子供たち全員が揃った夕食時、ソ連は静かに切り出した。
「………仲良くしろよ、お前たち。ずっと仲良く……平和に」
「父さん。平和って、なに?」
年相応にあどけない声を上げたのはロシアだった。ソ連はそんな息子をちらと見、口元を緩めた。
「そうだな……俺が、作れなかったもの、かな」
「父さんが作れなかったもの?」
「あぁ、そうだ。とても、作るのが難しいものなんだ。作っても、すぐ消えてしまう。だから……これまでに、……」
一旦そこで言葉を切ったソ連は、束の間、視線を遠くへ漂わせた。脳裏には旧友の姿が浮かんでいた。赤地に白、その中にある鉤卍。双子の息子を残して死んでいった、今は亡き、旧友。最後は敵だった。彼を死に追いやったのは、他でもない───自分だ。
「………平和を、……作れなかったせいで、俺はこれまでに、あまりにも多くのものを失った。
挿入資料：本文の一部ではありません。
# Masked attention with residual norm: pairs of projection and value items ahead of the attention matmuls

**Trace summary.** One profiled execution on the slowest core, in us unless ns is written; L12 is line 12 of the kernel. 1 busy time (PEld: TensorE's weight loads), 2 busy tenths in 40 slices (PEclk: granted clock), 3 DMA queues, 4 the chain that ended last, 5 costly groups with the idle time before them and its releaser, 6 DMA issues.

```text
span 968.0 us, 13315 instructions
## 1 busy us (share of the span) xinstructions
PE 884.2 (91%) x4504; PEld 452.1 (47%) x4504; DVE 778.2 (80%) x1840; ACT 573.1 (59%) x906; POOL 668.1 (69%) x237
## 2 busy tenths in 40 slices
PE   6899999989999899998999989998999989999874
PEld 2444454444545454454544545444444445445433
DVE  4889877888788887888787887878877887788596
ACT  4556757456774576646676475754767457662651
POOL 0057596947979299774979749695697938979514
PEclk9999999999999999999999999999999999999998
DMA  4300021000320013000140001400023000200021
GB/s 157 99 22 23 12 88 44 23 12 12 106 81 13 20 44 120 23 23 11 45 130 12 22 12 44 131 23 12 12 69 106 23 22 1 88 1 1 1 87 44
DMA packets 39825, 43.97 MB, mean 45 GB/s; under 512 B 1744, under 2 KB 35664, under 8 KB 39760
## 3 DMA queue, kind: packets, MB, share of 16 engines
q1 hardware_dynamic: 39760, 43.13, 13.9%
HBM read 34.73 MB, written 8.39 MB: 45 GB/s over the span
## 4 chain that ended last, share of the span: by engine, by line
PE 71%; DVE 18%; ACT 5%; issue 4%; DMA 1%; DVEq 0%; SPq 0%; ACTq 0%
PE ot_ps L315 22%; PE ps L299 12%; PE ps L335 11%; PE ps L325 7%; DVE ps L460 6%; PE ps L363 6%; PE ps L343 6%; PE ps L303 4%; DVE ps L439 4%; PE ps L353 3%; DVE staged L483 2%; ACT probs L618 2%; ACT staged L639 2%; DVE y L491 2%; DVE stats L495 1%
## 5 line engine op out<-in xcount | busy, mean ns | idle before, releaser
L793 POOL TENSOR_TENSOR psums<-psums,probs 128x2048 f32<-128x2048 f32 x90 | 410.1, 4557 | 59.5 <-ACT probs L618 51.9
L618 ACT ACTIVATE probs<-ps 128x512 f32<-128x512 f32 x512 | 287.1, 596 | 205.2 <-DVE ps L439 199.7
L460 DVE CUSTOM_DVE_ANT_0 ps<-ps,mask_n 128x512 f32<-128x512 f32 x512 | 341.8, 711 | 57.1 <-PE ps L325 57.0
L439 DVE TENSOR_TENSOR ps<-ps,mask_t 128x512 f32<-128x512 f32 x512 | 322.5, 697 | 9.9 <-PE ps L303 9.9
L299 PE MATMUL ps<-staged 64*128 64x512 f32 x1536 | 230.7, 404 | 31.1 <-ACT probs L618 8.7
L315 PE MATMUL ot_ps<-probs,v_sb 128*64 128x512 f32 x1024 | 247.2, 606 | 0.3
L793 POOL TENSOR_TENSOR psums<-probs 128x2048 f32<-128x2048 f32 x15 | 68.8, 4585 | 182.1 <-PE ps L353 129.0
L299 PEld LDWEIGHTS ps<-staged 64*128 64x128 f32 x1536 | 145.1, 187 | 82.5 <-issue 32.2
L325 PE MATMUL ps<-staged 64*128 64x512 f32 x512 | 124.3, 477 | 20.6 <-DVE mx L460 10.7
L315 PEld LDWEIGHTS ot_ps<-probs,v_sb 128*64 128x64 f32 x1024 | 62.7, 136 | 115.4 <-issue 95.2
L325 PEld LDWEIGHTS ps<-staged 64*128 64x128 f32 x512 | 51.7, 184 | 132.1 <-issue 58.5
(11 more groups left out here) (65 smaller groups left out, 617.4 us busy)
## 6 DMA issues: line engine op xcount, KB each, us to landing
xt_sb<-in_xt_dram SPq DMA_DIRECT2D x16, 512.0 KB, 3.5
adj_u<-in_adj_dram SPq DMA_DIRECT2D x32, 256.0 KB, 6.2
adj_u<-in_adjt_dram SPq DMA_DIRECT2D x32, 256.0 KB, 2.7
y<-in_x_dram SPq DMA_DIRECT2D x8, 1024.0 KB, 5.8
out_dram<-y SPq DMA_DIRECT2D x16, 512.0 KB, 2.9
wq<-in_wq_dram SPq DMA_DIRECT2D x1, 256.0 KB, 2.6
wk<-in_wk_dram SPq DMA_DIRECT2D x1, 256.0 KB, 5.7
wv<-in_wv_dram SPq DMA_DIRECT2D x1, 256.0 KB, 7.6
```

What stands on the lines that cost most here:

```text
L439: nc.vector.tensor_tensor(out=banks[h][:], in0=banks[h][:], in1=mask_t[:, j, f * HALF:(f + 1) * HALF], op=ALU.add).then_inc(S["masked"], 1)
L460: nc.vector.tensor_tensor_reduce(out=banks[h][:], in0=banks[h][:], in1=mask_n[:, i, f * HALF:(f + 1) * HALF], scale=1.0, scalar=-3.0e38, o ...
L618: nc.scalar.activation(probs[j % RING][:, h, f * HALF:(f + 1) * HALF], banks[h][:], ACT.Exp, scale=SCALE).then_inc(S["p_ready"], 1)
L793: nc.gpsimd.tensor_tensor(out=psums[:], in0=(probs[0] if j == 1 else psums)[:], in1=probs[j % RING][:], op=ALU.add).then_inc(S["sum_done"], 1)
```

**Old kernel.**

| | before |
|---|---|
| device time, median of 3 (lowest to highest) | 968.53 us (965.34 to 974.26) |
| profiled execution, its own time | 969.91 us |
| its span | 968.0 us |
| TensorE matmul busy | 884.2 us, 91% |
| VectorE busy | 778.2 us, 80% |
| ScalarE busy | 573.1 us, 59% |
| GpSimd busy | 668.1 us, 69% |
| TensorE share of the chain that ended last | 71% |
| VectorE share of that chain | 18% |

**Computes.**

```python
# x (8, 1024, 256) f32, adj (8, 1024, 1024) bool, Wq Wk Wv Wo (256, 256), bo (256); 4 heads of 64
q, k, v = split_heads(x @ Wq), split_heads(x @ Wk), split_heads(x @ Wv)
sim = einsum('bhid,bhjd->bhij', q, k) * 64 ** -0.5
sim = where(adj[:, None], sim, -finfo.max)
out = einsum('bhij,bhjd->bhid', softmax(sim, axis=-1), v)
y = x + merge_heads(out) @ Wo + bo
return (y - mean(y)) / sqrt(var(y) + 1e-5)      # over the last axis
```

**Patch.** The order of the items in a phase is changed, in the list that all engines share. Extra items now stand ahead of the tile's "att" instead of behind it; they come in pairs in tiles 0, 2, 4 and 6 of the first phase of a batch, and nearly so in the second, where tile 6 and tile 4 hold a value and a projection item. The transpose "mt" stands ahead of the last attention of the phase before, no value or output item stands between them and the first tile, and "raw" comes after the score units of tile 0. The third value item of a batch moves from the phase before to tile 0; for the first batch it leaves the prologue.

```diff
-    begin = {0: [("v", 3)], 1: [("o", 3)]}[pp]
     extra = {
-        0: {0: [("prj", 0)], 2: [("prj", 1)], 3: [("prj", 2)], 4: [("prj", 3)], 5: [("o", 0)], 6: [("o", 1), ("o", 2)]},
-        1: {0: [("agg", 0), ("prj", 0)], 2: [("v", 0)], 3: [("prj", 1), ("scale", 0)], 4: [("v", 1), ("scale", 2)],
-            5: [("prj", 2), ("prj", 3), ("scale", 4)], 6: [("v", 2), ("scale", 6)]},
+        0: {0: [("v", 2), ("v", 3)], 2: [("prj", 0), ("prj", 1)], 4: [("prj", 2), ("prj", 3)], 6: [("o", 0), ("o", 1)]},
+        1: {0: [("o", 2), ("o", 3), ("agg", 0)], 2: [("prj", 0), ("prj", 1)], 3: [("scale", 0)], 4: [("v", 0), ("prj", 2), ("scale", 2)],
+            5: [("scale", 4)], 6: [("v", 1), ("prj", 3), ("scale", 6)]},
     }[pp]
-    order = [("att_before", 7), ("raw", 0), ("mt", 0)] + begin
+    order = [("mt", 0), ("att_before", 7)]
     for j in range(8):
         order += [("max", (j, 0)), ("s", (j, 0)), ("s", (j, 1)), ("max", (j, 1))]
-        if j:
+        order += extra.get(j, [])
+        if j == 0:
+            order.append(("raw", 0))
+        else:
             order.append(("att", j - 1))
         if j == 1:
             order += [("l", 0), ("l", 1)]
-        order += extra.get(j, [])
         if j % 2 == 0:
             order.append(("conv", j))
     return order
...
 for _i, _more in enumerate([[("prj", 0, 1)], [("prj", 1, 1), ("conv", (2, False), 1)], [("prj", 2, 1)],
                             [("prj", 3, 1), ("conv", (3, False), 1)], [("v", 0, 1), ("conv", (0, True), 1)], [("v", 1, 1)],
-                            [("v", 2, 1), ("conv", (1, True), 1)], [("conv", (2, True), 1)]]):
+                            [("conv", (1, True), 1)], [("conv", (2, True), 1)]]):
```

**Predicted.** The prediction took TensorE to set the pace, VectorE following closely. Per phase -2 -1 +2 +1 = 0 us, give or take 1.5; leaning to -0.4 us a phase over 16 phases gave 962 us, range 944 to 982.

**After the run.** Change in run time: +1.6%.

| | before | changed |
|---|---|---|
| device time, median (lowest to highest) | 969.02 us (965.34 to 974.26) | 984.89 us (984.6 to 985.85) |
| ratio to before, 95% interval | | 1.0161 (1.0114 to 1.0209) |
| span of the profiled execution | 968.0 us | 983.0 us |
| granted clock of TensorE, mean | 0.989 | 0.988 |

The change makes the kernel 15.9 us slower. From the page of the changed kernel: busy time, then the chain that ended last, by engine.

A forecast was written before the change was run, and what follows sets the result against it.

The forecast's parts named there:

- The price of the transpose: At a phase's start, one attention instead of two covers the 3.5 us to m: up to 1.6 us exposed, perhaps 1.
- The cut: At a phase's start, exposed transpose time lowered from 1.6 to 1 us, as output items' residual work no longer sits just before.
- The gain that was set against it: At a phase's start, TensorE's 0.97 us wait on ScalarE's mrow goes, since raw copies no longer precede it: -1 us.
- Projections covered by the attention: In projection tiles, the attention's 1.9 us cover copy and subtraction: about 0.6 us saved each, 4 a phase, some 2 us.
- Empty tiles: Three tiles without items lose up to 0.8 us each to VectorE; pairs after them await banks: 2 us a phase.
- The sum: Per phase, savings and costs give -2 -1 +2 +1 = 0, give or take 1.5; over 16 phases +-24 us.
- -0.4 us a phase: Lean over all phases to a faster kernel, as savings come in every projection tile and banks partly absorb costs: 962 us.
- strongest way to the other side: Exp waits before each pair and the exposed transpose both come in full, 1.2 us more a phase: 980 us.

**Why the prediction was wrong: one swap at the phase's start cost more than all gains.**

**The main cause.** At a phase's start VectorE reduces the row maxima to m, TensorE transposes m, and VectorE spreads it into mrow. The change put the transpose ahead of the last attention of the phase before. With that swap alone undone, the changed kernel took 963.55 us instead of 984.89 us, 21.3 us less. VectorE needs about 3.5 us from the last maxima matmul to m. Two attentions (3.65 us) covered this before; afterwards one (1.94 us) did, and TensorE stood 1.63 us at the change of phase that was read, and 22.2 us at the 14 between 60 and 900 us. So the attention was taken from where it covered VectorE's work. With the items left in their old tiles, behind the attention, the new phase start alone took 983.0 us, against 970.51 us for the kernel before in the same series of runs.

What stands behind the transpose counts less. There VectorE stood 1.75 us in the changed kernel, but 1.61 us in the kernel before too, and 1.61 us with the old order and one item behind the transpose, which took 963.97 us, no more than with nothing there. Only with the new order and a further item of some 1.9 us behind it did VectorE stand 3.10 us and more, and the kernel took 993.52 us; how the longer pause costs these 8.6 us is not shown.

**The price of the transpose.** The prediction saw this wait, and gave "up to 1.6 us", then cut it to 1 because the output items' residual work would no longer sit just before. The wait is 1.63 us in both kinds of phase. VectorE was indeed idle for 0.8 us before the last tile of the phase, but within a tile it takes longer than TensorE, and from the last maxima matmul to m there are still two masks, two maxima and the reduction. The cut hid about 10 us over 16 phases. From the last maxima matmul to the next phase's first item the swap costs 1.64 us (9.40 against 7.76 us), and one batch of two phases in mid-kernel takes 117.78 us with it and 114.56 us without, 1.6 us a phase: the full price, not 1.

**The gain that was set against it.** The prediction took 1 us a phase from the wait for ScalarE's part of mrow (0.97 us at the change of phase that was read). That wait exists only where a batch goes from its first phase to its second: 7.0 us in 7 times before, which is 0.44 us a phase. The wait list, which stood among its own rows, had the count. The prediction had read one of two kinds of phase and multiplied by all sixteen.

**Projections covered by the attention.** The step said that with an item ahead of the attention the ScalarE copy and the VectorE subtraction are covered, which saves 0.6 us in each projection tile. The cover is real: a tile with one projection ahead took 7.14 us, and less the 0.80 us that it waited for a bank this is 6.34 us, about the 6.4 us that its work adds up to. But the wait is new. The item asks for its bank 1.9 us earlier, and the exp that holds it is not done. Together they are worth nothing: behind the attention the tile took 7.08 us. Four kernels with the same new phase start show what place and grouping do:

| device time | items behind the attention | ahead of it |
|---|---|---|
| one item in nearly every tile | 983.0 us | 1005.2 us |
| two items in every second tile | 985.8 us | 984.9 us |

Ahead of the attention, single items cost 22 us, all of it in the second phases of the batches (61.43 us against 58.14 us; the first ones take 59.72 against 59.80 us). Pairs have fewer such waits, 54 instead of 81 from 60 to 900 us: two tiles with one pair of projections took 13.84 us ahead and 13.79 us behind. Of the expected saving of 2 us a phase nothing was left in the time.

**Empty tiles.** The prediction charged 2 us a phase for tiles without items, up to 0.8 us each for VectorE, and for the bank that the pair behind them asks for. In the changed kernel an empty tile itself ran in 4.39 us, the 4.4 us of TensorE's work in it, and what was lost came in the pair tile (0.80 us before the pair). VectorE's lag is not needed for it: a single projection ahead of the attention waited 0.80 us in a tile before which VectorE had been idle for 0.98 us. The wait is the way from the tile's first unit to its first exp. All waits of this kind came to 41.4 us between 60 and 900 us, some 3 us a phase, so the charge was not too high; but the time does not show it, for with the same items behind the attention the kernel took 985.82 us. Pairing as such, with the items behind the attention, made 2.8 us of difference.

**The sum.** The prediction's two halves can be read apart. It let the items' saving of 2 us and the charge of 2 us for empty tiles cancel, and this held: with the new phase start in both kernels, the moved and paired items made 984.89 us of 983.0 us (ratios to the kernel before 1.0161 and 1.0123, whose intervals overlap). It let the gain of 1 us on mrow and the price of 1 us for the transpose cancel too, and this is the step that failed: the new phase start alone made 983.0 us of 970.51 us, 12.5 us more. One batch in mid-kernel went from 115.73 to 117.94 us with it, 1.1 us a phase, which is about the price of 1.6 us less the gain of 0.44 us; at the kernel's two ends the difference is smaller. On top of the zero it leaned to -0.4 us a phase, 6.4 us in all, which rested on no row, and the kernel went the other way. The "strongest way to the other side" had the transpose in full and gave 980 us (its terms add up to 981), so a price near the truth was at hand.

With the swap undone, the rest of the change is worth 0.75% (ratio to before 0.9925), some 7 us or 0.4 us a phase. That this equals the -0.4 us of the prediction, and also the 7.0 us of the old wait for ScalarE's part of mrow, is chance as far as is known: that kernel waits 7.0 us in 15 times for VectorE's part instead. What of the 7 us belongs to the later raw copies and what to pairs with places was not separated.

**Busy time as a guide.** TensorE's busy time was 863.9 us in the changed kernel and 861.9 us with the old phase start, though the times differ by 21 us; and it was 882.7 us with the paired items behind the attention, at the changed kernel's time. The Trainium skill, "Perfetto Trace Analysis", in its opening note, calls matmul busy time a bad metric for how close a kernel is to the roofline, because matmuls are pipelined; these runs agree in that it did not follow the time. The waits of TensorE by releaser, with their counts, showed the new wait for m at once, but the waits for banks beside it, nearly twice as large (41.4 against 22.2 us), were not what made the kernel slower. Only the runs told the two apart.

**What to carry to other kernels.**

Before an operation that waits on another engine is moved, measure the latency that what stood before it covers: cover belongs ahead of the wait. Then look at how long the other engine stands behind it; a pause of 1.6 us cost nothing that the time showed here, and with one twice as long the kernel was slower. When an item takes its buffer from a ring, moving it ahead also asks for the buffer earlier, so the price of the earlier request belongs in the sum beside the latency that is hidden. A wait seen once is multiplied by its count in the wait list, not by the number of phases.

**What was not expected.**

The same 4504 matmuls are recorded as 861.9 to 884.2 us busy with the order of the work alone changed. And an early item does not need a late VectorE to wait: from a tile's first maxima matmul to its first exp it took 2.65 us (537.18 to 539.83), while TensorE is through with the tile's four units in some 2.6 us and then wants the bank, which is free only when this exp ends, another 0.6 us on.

だから、お前たちには」
「……」
「大切なものを無くさないよう、平和を作っていって欲しいんだ」
ロシアはじっと父の顔を見つめ、黙り込んだ。今の言葉を懸命に反芻し、理解しようとしているようだった。その時、末席辺りに座っていたエストニアがぐずり始めた。ソ連が席を立つより早く、ロシアの隣に座っていたウクライナが立ち上がり、まだ幼い彼女の元へと歩き出す。その様子を見て、少しばかり、涙ぐみそうになった。
微かだが、はっきりとした確信が生まれたような気がした。
きっと、この子達なら大丈夫───
(今はまだ分からなくて良い。いつか……いつか、理解してくれたら)
「───お前たちにも、平和の意味がわかる時が来るさ。そうしたら、皆で、平和を作ってくれれば良い。その時をずっと……俺は、待っているから」
この話をしたのが、もう何ヶ月も前であることが、信じられなかった。昨日のことのように鮮明に思い出せる。何を食べたか、どんな会話をしたか、何色の食器を使ったか、誰が何をこぼして、それを片付けるのに誰が手伝ってくれたか。まだ、これから永遠に続くような時間の中。この後は、いつも通り手を繋いで帰途に着けるのではないか……そんな当たり前じみた妄想が頭の中を駆けてゆく。それでも、現実は変わらない。来てしまった別れの時間に、慈悲などあるはずもなく。
……いつの間にか降り出した雪は、いつしか吹雪になっていた。雪混じりの風に混じって、ロシアの泣く声が、細く、遠く、響き続けた。